PERENCANAAN KEUANGAN: Menghindari Jebakan Pendapatan

Ada beberapa faktor penyebab, di antaranya adalah karena gaya hidup yang tinggi dan minim untuk menabung dan berinvestasi. Perencana keuangan OneShildt M. Andoko mengatakan orang-orang seperti itu biasanya mengikuti tren gaya hidup tanpa memikirkan keuangan di masa depan.
Asteria Desi Kartika Sari | 01 Juni 2018 21:51 WIB
Perencanaan - Istimewa

Bisa jadi Anda sukses di masa kini, namun kemudian hari bahkan di masa tua banyak terlilit utang hingga jatuh kembali ke titik nol karena salah merencanakan keuangan. Entah karena pensiun, harta habis tak bersisa, dan tidak memiliki investasi apa pun.

Pada kondisi tersebut muncul istilah middle income trap, yakni kondisi keuangan mengalami stagnasi pada level middle terus menurus. Kondisi seperti itu membuat sulit untuk naik kelas atau untuk mencapai keuangan yang sehat dan wealthy. Padalah, penghasilan sebelumnya mampu untuk memenuhi biaya hidup.

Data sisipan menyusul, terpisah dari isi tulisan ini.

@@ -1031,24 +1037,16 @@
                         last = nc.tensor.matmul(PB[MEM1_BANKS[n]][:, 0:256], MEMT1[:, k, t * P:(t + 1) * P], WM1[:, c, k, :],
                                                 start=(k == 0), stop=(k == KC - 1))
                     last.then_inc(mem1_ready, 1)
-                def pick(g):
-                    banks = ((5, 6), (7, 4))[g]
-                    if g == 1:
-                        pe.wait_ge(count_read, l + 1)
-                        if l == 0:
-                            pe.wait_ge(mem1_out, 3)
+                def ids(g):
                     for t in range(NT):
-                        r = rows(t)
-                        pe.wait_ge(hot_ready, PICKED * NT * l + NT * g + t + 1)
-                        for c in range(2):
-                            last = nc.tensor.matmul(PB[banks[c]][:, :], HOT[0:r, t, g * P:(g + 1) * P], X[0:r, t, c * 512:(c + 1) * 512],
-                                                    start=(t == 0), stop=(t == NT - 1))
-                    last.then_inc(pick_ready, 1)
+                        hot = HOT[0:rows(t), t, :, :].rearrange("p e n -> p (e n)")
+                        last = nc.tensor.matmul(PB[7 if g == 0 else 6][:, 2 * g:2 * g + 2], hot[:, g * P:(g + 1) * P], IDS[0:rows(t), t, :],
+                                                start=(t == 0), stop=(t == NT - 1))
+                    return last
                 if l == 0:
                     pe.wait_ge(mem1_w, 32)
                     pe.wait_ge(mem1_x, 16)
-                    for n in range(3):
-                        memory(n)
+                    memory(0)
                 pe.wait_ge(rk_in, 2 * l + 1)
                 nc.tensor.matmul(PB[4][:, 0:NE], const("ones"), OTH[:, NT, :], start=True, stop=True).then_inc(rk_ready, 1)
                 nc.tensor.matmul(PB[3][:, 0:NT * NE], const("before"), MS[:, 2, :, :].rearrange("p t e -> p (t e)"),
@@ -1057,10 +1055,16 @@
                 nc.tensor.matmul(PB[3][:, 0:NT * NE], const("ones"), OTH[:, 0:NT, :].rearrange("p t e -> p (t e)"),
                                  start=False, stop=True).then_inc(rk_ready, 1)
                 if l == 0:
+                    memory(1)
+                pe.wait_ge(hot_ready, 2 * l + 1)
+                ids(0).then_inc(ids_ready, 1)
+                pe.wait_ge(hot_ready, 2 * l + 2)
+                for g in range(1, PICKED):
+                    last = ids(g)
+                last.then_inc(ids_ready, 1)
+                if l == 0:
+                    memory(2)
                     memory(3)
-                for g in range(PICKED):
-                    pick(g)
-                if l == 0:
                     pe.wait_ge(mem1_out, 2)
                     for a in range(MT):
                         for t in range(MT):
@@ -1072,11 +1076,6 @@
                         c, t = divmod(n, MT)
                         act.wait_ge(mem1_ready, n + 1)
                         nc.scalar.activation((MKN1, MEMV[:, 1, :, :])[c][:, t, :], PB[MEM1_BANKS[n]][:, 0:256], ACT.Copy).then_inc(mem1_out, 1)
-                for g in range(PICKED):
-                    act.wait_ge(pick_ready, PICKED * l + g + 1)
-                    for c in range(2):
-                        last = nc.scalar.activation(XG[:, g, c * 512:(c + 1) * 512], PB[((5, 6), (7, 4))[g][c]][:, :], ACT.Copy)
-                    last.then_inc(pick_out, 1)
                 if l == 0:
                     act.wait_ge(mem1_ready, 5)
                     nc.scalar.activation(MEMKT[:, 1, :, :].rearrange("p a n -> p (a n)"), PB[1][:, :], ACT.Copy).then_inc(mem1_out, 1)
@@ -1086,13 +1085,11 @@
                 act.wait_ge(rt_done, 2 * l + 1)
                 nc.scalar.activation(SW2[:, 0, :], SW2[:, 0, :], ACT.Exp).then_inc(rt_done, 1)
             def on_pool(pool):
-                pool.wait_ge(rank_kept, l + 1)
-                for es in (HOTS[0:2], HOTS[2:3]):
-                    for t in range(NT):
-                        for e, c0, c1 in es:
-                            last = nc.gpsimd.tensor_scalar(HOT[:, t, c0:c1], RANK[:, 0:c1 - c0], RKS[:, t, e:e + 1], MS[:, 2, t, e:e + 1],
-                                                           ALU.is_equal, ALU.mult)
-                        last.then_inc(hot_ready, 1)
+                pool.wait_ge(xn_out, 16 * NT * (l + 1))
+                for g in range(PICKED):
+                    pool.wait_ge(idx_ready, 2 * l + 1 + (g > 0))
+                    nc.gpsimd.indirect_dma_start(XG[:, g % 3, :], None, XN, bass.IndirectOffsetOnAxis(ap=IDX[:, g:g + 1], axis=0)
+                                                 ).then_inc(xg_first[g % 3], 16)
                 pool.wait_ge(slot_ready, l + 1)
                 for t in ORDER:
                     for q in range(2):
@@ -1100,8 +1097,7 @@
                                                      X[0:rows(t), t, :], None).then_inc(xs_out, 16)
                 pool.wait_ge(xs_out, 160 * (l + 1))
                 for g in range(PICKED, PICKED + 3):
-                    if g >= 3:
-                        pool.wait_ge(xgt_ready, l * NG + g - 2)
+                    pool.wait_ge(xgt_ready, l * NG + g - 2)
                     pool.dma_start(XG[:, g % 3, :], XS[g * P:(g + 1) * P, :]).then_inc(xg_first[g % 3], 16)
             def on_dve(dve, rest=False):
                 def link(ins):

Ada beberapa faktor penyebab, di antaranya adalah karena gaya hidup yang tinggi dan minim untuk menabung dan berinvestasi. Perencana keuangan OneShildt  M. Andoko mengatakan orang-orang seperti itu biasanya mengikuti tren gaya hidup tanpa memikirkan keuangan di masa depan.

Kebanggaan atau gengsi terhadap barang bermerek, gaya hidup tinggi, pergaulan sosialita sudah menjadi kebiasaan. Padahal, jika ditinjau dari keuangan hal tersebut tidak dapat dilakukan.

“Jebakan itu memang terjadi. Itu paradoks keuangan, artinya ketika penghasilannya bertambah tinggi pada saat yang sama memiliki potensi kehilangan income yang tinggi melalui gaya hidup. Apalagi gaya hidup semakin komplek,” jelas Andoko.

Andoko menuturkan ketika seseorang memiliki penghasilan yang cukup baik, kebutuhan seperti sandang, papan, dan pangan merasa sudah terpenuhi selanjutnya mereka ingin aktualisasi diri. Hal tersebut dapat dilakukan dengan gaya hidup mewah atau memiliki barang-barang mahal.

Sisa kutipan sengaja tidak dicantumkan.